ACTIVITY: In exact form, please repeat the records from their opening line down to the line with "- Host tables", including that line.

DATA TO USE:
┄┄┄┄┄┄┄┄┄┄
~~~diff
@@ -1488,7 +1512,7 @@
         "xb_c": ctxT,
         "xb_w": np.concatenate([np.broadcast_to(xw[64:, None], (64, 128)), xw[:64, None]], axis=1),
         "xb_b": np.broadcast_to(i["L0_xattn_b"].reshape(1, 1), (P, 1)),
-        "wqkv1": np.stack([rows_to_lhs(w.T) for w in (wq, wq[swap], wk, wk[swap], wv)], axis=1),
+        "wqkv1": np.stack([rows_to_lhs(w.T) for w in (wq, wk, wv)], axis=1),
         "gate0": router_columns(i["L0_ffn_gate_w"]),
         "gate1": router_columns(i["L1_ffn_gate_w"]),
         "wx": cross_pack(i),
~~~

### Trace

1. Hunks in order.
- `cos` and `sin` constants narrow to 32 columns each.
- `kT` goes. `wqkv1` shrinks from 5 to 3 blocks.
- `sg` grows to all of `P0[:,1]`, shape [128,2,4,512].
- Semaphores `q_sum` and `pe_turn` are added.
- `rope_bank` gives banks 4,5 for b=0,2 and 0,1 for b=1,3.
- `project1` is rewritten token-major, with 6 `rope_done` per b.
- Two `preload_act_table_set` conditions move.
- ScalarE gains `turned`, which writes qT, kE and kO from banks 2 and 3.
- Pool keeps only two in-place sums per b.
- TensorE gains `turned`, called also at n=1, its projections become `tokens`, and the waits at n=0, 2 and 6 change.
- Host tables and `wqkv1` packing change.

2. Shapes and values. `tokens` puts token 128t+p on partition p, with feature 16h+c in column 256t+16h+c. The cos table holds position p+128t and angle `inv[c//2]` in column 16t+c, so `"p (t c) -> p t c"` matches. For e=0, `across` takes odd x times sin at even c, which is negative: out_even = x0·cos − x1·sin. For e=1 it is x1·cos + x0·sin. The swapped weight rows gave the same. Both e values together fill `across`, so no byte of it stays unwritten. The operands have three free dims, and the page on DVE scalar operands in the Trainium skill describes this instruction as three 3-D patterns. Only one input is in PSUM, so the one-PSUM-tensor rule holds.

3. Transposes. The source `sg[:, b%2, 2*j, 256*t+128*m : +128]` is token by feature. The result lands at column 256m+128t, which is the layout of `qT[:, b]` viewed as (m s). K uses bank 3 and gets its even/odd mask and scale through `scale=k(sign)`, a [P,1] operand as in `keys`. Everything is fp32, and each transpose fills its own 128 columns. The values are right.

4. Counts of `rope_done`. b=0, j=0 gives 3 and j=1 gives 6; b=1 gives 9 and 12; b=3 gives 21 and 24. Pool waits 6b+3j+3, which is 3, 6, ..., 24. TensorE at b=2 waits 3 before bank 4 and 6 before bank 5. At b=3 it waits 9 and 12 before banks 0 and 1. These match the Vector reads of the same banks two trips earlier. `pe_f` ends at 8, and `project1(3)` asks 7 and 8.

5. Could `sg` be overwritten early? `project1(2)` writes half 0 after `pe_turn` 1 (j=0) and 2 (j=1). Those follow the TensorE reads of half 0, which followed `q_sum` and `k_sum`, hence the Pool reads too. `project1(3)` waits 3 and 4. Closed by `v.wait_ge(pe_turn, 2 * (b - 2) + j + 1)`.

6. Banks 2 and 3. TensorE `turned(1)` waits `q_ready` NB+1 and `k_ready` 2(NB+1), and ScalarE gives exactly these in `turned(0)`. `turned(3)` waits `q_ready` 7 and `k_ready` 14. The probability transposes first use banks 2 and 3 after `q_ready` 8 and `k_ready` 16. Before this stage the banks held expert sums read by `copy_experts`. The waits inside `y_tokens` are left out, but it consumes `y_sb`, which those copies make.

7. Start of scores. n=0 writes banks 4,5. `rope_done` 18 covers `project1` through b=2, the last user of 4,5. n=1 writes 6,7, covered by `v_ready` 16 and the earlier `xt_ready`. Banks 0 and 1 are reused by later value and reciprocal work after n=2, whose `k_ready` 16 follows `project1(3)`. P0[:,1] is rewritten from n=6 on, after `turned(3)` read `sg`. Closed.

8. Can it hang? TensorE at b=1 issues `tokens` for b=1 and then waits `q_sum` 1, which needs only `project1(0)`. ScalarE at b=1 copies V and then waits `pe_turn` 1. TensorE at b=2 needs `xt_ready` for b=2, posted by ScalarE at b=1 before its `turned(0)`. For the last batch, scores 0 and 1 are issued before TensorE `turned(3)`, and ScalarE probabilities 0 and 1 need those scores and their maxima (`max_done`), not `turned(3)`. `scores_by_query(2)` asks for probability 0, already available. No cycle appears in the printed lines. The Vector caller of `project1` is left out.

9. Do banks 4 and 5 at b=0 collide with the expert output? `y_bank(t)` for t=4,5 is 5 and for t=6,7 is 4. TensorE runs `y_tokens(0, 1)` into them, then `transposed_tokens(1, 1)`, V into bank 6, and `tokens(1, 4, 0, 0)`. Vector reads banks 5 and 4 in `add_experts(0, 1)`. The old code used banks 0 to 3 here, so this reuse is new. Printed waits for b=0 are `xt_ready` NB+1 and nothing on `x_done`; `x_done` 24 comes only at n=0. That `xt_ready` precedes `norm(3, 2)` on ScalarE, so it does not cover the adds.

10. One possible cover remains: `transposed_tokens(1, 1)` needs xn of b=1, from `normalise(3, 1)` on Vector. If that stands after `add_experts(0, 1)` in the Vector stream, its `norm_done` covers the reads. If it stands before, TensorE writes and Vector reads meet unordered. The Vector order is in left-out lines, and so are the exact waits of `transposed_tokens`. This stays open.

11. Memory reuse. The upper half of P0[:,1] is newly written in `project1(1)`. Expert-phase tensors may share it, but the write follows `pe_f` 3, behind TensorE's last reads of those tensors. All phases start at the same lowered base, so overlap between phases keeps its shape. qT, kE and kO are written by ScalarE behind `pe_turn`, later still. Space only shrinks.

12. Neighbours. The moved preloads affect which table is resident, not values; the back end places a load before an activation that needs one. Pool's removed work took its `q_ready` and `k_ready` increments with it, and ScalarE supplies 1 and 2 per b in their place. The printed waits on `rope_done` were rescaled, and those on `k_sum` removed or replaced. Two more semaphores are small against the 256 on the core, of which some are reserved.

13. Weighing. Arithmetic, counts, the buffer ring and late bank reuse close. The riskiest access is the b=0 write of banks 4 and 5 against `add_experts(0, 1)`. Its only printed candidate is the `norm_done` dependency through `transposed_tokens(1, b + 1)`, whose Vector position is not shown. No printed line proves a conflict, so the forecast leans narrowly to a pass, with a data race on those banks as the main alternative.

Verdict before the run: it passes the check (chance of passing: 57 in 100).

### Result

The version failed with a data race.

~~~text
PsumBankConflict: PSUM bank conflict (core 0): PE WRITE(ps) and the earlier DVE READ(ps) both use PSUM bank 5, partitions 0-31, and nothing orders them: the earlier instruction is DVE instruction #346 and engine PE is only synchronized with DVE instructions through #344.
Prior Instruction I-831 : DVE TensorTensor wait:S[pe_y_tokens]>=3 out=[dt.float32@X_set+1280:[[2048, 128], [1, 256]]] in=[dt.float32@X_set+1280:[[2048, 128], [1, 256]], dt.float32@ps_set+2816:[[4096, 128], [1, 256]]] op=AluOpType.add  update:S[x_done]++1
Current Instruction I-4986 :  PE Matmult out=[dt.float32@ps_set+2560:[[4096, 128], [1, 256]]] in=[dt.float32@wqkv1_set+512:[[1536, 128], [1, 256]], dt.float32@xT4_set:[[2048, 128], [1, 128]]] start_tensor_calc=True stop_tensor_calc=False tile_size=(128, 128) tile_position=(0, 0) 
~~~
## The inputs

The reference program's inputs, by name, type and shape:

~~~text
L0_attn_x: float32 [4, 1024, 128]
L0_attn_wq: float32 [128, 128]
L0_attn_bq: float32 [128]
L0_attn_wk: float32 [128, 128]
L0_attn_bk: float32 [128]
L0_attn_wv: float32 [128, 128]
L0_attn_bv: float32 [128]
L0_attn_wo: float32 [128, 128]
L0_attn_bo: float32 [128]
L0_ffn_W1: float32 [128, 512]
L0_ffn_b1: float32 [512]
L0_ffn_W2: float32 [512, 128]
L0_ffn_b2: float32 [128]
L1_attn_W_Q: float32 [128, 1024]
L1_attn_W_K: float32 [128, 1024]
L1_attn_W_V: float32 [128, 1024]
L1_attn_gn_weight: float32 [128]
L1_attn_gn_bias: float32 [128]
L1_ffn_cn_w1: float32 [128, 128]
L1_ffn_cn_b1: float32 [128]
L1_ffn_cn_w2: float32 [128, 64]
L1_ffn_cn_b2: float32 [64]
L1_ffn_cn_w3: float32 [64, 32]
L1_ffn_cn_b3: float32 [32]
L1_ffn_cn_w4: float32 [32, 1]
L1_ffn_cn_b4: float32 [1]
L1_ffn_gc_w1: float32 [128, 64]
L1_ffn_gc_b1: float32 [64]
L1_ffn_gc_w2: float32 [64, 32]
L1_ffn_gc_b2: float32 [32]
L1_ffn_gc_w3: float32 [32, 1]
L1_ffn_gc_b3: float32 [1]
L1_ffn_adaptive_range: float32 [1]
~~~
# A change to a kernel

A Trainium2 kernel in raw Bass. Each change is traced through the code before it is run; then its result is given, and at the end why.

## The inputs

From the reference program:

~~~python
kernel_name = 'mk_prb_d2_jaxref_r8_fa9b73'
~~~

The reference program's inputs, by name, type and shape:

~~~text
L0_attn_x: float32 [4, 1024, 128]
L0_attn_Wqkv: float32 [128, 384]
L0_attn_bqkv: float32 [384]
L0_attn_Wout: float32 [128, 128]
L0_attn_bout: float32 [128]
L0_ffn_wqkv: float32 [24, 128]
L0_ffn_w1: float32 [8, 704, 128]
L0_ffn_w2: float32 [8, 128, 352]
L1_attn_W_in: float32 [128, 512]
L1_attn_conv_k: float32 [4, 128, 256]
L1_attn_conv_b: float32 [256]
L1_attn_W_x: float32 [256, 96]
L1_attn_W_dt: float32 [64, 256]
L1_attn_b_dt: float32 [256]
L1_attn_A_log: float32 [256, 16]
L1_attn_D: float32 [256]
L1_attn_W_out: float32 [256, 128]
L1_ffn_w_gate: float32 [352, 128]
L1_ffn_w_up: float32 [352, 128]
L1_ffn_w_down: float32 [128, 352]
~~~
┄┄┄┄┄┄┄┄┄┄
EXERCISE OUTPUT:
~~~diff
@@ -1488,7 +1512,7 @@
         "xb_c": ctxT,
         "xb_w": np.concatenate([np.broadcast_to(xw[64:, None], (64, 128)), xw[:64, None]], axis=1),
         "xb_b": np.broadcast_to(i["L0_xattn_b"].reshape(1, 1), (P, 1)),
-        "wqkv1": np.stack([rows_to_lhs(w.T) for w in (wq, wq[swap], wk, wk[swap], wv)], axis=1),
+        "wqkv1": np.stack([rows_to_lhs(w.T) for w in (wq, wk, wv)], axis=1),
         "gate0": router_columns(i["L0_ffn_gate_w"]),
         "gate1": router_columns(i["L1_ffn_gate_w"]),
         "wx": cross_pack(i),
~~~

### Trace

1. Hunks in order.
- `cos` and `sin` constants narrow to 32 columns each.
- `kT` goes. `wqkv1` shrinks from 5 to 3 blocks.
- `sg` grows to all of `P0[:,1]`, shape [128,2,4,512].
- Semaphores `q_sum` and `pe_turn` are added.
- `rope_bank` gives banks 4,5 for b=0,2 and 0,1 for b=1,3.
- `project1` is rewritten token-major, with 6 `rope_done` per b.
- Two `preload_act_table_set` conditions move.
- ScalarE gains `turned`, which writes qT, kE and kO from banks 2 and 3.
- Pool keeps only two in-place sums per b.
- TensorE gains `turned`, called also at n=1, its projections become `tokens`, and the waits at n=0, 2 and 6 change.
- Host tables and `wqkv1` packing change.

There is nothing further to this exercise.